Our government and US citizens bear major responsibility for the conditions that drive people to walk through the hot desert into the United States.

What is more, impoverished Mexicans and Central Americans who brave the heat, the lack of food and water, the scorpions and snakes, and hostile American militias to cross the border are subject to inhumane treatment if they are apprehended. They are kept sometimes for more than a year in detention centers where the food is rotting, where they have no access to legal advice, where they are cut off from communication with their families. In recent years our government has instituted mass trials, where as many as 70 persons face a judge at the same time and may find themselves send off to prison in a procedure that takes no more than half an hour. These mass trials are a complete travesty of justice and a serious embarrassment for all of us.

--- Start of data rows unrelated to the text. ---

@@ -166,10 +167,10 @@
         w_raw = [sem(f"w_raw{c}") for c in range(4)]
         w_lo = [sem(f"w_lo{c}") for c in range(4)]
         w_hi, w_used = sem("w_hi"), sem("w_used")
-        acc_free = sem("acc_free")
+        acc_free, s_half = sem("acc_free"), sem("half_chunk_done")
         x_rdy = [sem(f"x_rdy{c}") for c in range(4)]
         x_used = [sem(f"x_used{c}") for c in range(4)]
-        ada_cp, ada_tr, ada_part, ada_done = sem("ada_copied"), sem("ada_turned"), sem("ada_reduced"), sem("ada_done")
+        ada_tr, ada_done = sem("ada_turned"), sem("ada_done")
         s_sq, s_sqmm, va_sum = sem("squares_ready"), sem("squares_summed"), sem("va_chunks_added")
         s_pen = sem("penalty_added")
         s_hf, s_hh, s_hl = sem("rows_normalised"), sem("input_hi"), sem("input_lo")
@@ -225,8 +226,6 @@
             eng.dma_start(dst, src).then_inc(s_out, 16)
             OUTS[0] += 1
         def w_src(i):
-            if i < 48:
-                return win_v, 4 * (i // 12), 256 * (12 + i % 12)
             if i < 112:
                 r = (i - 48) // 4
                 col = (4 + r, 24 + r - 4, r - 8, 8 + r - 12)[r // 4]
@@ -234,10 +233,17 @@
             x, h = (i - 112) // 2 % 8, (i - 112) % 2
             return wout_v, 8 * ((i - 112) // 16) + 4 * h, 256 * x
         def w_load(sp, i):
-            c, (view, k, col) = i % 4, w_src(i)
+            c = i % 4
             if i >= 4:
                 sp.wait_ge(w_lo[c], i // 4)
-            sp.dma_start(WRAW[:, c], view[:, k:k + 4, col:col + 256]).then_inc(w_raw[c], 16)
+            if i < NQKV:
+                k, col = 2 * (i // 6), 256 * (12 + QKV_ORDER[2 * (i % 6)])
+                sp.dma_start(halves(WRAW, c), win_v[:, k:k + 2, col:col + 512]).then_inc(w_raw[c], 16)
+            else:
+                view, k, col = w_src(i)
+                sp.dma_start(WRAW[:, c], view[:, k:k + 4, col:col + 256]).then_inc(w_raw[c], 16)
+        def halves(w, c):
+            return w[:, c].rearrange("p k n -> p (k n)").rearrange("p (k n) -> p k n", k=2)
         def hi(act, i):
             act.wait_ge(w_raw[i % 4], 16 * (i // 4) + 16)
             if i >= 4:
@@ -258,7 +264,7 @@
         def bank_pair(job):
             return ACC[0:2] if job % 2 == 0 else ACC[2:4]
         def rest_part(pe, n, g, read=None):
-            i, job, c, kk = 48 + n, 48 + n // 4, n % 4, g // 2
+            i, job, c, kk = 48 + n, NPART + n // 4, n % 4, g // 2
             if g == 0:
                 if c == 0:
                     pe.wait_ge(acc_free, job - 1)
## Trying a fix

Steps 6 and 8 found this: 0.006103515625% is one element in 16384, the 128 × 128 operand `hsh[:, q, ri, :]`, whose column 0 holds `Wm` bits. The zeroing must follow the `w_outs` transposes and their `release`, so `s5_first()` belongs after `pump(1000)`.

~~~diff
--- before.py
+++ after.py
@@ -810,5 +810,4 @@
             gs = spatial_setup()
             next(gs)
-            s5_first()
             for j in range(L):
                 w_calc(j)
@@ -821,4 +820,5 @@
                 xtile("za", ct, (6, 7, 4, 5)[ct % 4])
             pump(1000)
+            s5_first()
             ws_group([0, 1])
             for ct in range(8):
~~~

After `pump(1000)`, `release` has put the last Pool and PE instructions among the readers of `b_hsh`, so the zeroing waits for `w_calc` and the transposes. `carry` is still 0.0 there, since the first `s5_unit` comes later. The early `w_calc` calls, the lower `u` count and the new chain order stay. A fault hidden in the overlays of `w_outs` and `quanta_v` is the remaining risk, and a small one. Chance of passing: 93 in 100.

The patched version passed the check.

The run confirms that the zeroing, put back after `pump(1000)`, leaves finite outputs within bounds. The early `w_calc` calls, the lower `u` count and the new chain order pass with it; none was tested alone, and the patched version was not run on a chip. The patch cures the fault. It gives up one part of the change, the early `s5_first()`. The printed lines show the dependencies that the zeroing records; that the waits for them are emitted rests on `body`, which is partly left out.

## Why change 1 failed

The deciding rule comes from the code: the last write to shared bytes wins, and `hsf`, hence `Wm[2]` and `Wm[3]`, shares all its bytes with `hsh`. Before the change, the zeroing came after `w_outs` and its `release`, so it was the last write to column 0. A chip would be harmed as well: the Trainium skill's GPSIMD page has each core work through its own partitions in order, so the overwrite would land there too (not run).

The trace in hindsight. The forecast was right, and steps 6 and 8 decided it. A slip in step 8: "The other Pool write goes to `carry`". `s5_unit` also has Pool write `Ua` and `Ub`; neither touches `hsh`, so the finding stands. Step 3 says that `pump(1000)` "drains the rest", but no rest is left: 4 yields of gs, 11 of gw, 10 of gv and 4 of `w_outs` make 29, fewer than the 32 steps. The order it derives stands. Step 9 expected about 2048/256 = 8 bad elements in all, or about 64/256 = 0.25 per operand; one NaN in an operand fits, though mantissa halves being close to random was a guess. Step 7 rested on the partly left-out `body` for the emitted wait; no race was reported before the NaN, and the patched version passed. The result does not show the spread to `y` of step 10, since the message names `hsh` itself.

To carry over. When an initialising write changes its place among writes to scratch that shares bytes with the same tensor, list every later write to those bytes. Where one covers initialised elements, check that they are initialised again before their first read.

If we want to reduce the inflow of people without documents, we need to seriously alter our policies with respect to Mexico and Central America. We need to support democratic governments, not dictators. We need to end exporting our grain to the detriment of local farmers. We need to provide opportunities for drug rehabilitation in the US and stop fomenting drug wars in countries south of us.

If we want to be able to hold up our heads among the nations of this world, we need to treat the people who come across the border with respect and compassion. If we want to punish them for their border crossing, they need to face courts with the same rights as American citizens. There should be no place in our country for concentration camps and mere caricatures of legal proceedings.